[Supplied data Boundary: Start]

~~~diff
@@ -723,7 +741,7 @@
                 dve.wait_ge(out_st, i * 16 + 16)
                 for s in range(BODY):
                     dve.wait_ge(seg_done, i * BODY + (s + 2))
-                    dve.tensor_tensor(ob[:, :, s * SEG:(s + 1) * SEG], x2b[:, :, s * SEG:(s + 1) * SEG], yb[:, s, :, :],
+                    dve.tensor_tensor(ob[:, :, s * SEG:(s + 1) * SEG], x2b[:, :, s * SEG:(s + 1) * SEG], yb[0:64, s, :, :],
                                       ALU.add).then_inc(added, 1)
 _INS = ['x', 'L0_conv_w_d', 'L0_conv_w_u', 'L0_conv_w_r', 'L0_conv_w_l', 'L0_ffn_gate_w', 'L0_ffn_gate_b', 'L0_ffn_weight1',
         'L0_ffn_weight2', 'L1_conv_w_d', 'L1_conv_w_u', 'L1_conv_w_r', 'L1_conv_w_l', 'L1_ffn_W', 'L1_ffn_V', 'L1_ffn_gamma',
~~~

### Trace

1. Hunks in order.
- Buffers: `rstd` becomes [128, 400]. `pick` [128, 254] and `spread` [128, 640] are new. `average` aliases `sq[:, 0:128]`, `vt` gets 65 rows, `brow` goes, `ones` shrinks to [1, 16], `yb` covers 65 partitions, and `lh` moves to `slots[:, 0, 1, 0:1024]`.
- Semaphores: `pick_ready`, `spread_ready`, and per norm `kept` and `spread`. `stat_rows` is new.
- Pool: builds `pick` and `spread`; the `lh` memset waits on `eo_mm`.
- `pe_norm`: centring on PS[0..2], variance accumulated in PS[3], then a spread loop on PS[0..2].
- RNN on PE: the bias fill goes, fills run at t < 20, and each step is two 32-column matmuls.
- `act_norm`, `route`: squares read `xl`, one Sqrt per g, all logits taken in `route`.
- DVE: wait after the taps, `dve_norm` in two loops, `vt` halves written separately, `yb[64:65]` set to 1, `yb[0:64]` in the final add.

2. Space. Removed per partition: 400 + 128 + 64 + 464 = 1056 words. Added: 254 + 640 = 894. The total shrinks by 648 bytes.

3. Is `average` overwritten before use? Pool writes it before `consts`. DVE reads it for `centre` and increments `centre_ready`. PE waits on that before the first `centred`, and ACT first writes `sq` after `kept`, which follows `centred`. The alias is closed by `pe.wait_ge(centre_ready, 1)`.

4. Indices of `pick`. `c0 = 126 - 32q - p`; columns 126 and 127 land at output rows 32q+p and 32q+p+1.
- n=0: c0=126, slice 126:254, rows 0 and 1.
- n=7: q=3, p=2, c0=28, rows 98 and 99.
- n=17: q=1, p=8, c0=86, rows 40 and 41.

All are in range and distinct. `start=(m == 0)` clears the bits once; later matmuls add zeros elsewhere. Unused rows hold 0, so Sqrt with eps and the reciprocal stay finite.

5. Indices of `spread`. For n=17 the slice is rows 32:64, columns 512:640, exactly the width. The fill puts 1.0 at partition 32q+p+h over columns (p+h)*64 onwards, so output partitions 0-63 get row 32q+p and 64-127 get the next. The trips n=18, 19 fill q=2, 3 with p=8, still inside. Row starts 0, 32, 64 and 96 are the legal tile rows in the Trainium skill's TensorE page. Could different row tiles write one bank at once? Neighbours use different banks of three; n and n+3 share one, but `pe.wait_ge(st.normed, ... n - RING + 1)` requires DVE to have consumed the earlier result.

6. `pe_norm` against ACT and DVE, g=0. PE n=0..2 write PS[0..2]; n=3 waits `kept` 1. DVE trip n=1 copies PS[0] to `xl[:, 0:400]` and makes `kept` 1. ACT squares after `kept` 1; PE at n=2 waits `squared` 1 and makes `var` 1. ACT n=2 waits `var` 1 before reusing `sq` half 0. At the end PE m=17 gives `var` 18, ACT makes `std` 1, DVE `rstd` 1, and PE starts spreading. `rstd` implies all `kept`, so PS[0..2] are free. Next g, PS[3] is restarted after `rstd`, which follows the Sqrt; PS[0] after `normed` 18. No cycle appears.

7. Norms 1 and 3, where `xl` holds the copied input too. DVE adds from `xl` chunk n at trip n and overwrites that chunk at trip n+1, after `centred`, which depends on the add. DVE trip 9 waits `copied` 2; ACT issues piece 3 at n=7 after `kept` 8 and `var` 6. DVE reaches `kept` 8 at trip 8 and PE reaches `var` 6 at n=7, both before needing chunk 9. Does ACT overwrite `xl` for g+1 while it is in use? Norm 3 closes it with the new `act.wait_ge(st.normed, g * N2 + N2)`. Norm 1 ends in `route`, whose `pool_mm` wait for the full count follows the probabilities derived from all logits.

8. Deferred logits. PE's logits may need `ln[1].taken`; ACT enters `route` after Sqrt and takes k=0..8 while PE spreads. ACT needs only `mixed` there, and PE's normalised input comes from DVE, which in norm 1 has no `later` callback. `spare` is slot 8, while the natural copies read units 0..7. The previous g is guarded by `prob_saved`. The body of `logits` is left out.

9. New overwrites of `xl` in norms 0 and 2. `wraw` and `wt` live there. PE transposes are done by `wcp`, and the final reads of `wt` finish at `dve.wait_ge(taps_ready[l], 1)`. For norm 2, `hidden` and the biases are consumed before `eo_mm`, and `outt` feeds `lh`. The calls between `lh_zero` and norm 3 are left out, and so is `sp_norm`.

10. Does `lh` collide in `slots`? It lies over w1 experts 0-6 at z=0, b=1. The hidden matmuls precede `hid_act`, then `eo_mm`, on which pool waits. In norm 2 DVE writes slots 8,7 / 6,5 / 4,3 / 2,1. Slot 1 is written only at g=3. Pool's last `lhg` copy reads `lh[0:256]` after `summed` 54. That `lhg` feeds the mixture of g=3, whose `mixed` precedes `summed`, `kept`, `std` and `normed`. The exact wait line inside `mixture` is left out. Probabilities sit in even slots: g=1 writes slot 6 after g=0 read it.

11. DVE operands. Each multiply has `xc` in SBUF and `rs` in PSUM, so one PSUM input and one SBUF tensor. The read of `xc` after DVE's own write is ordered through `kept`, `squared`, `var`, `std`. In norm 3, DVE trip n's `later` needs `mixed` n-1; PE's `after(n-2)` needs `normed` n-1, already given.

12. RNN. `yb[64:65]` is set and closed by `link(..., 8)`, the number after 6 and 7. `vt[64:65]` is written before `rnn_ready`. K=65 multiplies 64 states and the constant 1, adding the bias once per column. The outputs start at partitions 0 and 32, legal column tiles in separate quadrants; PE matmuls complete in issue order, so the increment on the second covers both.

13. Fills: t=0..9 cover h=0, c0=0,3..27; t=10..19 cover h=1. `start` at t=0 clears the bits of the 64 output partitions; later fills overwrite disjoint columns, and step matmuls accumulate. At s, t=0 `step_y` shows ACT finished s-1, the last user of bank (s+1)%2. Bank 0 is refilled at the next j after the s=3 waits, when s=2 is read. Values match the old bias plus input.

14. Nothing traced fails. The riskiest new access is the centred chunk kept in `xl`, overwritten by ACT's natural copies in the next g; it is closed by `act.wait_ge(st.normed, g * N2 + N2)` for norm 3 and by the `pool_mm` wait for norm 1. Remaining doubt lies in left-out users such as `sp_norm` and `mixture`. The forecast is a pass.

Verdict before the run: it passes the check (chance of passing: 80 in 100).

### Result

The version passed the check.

[Supplied data Boundary: End]

Your answer should consist of the lines above that hold the word "goes".

▶ **Task result**:
- Buffers: `rstd` becomes [128, 400]. `pick` [128, 254] and `spread` [128, 640] are new. `average` aliases `sq[:, 0:128]`, `vt` gets 65 rows, `brow` goes, `ones` shrinks to [1, 16], `yb` covers 65 partitions, and `lh` moves to `slots[:, 0, 1, 0:1024]`.
- RNN on PE: the bias fill goes, fills run at t < 20, and each step is two 32-column matmuls.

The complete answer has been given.